Small details that put you into the moment will have much more impact than explicitly remarking that the character was afraid.
It can depend on your character and his experiences. I have been in life threatening situations - never a crashing plane - but multiple car accidents and I believe that my experience in learning to divorce or postpone fear has changed my response.
I learned this as I ride horses. When things go sideways on a horse’s back, the absolute worst thing you can do is feel fear as it is immediately transmitted to the horse and the situation becomes exponentially worse. Around animals, one learns to be utterly calm and unflappable - the eye of the storm. Calm radiating from you ameliorates the situation.
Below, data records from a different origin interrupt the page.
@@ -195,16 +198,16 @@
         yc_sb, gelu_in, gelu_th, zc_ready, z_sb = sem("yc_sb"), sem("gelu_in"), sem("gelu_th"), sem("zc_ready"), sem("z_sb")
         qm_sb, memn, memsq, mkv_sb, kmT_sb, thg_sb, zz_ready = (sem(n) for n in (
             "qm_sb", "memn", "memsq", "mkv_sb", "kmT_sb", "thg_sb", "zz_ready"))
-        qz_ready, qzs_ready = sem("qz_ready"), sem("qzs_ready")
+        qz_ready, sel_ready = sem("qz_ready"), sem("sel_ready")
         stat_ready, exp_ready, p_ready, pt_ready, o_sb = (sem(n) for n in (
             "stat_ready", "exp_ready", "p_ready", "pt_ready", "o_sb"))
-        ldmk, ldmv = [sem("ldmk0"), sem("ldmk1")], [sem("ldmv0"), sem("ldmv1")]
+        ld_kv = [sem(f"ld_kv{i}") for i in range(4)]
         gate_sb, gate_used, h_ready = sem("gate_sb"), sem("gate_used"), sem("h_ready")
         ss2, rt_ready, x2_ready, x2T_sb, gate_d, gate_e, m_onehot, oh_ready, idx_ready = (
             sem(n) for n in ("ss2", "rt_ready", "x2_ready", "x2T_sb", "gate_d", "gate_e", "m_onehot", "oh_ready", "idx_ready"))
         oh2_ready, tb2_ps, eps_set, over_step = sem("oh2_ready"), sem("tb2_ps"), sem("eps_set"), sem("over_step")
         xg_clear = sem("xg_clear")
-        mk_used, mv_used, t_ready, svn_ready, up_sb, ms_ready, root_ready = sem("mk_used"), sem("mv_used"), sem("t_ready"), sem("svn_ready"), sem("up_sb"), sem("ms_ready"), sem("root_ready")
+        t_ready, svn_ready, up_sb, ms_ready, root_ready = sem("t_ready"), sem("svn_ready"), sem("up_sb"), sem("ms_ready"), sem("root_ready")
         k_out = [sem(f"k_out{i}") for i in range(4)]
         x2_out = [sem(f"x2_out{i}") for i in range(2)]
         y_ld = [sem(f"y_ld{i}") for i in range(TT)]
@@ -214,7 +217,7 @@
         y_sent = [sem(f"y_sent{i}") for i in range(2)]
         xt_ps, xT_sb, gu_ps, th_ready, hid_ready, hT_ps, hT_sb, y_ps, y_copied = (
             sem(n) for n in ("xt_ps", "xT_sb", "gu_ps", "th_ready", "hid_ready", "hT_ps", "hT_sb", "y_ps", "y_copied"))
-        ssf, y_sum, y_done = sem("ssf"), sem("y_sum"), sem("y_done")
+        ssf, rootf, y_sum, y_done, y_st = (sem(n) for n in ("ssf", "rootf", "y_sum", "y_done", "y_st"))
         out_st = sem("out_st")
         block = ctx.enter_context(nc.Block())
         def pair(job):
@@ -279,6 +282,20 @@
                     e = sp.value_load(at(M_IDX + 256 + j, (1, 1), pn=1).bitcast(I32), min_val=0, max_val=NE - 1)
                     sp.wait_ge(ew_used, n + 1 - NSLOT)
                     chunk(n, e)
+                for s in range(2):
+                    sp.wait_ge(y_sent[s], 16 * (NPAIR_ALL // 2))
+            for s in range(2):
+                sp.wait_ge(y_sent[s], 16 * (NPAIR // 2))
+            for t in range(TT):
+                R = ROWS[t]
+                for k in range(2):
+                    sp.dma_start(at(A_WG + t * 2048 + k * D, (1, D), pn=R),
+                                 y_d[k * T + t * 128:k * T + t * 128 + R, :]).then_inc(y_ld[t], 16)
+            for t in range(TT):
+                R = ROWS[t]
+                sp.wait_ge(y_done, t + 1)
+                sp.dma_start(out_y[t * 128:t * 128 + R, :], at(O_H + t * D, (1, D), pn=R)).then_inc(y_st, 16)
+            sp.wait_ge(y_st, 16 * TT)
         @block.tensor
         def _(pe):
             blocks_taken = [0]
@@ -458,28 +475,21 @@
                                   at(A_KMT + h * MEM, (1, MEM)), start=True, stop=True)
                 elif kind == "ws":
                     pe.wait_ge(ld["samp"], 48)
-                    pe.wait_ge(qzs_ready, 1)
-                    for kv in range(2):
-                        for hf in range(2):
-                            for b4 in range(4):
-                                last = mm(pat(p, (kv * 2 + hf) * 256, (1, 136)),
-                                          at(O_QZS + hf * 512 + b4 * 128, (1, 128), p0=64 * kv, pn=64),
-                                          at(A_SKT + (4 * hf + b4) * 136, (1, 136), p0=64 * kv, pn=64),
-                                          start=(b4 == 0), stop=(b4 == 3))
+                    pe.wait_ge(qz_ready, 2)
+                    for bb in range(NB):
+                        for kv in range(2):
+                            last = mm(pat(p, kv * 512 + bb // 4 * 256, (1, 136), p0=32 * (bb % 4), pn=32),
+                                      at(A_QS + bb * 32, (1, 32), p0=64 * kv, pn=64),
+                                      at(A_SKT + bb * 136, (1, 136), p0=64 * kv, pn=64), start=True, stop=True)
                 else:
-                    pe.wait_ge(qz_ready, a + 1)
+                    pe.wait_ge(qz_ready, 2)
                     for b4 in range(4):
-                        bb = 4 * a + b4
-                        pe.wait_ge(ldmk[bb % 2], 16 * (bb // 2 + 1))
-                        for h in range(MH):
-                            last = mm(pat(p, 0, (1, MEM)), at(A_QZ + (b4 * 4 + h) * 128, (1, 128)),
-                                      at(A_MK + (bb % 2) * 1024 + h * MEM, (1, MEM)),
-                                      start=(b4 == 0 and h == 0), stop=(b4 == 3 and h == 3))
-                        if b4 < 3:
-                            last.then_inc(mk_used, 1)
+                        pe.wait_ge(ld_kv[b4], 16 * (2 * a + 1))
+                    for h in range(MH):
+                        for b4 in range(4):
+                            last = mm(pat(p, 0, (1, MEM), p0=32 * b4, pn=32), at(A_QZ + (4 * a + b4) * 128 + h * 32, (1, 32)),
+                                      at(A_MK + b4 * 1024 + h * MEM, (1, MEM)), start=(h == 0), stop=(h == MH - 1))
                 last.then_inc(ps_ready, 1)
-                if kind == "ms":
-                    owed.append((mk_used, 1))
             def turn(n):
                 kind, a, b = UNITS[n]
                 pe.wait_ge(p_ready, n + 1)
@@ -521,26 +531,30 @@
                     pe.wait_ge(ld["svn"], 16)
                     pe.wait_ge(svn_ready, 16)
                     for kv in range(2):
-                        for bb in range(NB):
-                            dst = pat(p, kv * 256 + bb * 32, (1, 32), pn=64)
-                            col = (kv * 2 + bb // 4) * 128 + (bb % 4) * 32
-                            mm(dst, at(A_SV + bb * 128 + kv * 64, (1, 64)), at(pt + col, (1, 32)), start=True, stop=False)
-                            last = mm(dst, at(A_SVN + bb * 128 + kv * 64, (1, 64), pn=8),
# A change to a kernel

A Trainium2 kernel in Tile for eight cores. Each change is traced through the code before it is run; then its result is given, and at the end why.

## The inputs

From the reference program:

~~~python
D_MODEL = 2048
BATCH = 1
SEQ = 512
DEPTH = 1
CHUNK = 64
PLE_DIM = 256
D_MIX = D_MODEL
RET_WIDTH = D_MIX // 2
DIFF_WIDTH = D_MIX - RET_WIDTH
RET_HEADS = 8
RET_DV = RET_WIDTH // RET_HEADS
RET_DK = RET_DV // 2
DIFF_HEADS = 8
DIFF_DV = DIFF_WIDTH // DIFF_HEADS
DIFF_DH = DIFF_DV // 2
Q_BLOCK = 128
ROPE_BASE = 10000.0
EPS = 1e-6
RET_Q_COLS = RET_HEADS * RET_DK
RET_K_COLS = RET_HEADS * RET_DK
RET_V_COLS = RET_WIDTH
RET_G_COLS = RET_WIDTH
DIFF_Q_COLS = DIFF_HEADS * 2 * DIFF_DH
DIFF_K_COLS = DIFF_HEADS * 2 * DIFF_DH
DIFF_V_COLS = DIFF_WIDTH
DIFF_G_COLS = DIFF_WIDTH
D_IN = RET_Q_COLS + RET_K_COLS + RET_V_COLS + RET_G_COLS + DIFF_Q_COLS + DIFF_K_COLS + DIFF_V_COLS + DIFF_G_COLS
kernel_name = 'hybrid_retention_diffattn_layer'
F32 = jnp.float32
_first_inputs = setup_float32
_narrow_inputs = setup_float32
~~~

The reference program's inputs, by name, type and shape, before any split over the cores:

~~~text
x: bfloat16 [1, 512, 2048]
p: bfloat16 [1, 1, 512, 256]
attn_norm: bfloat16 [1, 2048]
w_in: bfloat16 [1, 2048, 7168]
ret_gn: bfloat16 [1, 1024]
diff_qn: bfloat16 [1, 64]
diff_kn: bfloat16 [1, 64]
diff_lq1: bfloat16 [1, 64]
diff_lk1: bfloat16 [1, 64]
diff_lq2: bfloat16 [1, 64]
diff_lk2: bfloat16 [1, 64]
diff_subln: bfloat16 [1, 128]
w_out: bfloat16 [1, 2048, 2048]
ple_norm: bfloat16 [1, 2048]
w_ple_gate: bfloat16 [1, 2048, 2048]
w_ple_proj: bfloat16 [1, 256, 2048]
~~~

In your scenario, you have a man who knows he is about to die. As Jedehiah said, get in his head. What would he be thinking? Was the last thing he said to his wife something he regrets?
What will he see? When danger strikes, time seems to slow down and make a fraction of a second seem to take minutes. Will he see the torn and dying bodies of his fellow passengers?
The screams, held on to the arms of my seat - made no difference. Had to try. Dolls flew by me - hope they were dolls. Ocean or land, won’t matter at this speed. We are all dead - just don’t know it yet. Damn oxygen masks - closest one is from behind me. Pilot can’t correct this - much too steep. Why didn’t I tell Carol I love her? Does she even know I’m on this flight? Not sure who’s screaming - maybe the plane. Crash position? Right, so they know how we died.
Or
The kid in the seat next to me was screaming. Dolls flew past our heads as we ducked - saying goodbye to life. I reached out, held the boy. Shouldn’t die alone. The screams won’t end. Please no fire. Let the crash kill us quick - be merciful. Damn, he’s no older than Davey.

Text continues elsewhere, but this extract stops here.